He told the Sunday Times Culture magazine: "If you're in the public eye, what you realise when you're on the ground thinking it's the last minute of your life is that, for some people, it's just going to be entertainment for their Facebook page. I'm a pretty positive guy, but that told me — clearly — that you really are here just for their entertainment ...
"You want to take everyone and shake them!"
Clooney "fights against" the modern instinct to constantly document everything that happens in their lives.
Recalling a fundraiser for Barack Obama, he said: "Everyone was filming. I said, 'They can't say they met the president — they filmed it.' People are living their lives this way and I fight against it.
"If my kids do something cute, I want to take a picture, but I have to say, 'Be in the moment — you don't have to record everything.' "

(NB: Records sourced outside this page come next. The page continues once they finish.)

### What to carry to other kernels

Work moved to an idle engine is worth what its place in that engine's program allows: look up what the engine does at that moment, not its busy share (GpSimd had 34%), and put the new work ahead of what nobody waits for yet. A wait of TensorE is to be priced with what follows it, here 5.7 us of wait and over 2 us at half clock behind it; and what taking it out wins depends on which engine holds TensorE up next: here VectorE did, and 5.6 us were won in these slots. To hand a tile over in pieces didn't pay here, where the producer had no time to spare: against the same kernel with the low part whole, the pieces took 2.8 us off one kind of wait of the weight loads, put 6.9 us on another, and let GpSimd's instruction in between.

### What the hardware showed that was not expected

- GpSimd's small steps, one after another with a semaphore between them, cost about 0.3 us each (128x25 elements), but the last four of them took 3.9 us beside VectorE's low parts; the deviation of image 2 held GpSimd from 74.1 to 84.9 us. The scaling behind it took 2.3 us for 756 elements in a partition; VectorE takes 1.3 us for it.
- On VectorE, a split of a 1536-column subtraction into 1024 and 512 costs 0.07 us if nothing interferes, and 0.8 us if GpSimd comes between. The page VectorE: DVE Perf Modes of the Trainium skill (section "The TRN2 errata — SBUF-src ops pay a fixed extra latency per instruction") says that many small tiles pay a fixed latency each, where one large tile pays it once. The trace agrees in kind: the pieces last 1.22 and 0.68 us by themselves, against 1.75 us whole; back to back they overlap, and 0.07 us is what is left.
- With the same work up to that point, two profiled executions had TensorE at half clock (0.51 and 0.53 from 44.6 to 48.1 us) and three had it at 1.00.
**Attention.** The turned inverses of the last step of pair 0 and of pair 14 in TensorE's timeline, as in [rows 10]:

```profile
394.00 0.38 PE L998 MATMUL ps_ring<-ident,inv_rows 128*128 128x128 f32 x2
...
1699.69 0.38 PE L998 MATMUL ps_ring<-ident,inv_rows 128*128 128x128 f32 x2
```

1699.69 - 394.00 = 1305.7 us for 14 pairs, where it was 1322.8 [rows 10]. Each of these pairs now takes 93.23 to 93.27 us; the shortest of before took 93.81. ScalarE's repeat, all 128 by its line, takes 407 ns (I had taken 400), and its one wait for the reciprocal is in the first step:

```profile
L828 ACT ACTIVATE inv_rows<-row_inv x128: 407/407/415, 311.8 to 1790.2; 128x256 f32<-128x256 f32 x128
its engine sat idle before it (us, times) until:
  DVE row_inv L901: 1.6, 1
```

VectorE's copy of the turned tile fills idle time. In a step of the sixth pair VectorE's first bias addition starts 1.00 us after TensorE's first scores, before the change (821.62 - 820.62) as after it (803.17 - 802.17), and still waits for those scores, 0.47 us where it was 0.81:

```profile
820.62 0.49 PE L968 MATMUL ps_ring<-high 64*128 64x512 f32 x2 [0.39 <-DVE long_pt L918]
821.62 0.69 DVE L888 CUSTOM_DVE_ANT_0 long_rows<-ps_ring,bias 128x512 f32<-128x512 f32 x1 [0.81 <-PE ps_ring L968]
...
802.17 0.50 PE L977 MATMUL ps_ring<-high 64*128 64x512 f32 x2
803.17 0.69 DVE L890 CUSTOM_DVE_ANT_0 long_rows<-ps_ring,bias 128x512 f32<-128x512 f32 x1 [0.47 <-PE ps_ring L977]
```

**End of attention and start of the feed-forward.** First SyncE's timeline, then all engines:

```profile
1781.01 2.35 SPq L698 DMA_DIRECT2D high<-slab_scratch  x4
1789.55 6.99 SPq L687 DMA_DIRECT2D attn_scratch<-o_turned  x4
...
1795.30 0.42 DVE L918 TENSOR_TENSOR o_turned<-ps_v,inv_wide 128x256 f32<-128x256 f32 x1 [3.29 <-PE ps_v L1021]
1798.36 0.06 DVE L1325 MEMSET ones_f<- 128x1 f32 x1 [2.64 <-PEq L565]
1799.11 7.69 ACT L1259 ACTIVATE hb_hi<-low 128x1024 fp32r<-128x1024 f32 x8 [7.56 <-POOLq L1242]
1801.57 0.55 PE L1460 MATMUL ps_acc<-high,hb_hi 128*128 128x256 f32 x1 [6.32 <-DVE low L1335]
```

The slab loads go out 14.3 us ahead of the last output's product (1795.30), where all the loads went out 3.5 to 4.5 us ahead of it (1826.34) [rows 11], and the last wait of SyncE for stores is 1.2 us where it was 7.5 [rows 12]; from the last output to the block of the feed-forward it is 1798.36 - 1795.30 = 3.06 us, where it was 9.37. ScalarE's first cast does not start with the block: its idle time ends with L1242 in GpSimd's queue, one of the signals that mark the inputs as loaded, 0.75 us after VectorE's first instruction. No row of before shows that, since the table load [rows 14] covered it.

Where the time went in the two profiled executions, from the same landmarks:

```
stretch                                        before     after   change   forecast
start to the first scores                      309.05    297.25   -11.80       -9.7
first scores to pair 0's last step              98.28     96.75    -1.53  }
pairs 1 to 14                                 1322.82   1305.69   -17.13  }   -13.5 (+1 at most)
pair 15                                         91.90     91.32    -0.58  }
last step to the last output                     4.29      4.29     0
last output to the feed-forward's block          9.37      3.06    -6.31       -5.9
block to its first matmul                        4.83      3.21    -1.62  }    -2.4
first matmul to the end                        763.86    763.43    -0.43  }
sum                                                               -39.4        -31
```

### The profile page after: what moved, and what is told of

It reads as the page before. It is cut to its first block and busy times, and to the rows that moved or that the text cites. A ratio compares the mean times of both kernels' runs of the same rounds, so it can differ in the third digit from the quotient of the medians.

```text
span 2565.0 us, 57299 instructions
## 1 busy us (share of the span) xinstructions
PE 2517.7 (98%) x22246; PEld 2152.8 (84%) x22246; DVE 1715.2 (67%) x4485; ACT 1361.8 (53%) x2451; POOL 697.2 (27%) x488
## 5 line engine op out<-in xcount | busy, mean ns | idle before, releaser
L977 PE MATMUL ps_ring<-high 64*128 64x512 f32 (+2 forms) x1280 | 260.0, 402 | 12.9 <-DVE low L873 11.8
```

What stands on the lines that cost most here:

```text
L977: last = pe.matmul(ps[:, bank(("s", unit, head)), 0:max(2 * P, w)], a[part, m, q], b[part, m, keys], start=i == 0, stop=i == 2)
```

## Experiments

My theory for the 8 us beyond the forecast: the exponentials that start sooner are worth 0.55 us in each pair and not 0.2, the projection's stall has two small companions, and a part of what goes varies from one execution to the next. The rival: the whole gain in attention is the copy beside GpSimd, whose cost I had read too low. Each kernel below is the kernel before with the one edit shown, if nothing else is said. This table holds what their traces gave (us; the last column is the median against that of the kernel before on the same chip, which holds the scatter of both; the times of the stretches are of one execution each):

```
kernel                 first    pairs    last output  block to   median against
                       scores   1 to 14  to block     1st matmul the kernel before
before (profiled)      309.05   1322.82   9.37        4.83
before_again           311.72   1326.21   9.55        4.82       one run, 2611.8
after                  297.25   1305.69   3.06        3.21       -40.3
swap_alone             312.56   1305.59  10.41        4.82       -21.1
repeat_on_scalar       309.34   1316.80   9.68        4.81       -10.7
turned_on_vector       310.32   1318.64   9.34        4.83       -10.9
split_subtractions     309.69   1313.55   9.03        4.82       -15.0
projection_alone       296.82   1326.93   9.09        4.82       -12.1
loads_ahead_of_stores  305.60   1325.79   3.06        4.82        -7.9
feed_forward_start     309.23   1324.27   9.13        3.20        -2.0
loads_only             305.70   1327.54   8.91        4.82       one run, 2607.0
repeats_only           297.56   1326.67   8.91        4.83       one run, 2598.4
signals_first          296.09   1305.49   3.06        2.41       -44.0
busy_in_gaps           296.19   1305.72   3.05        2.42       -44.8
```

Clooney feels "lucky" that he didn't find global fame until he was in his 30s because he doesn't think people can ever be "prepared" for it at a young age.
He said: "Those lights where mosquitoes fly into the zapper? When you're a young actor you run to success, which also includes fame. And the minute you get there you can get burnt good. Everything gets elevated in terms of what you can do or say — you have to learn how to be responsible.
"I'm lucky I got famous when I was 33, not 23. I'd have been shooting crack into my forehead if I had been 23 and given money and success.
"You're not prepared for it. You need to have failed a s***load. If you have you never trust success. Every day I think, 'If all hell broke loose, I have a couple of houses I paid cash for, I could sell one.' My mentality is still that. Failures teach you everything — you learn nothing from success."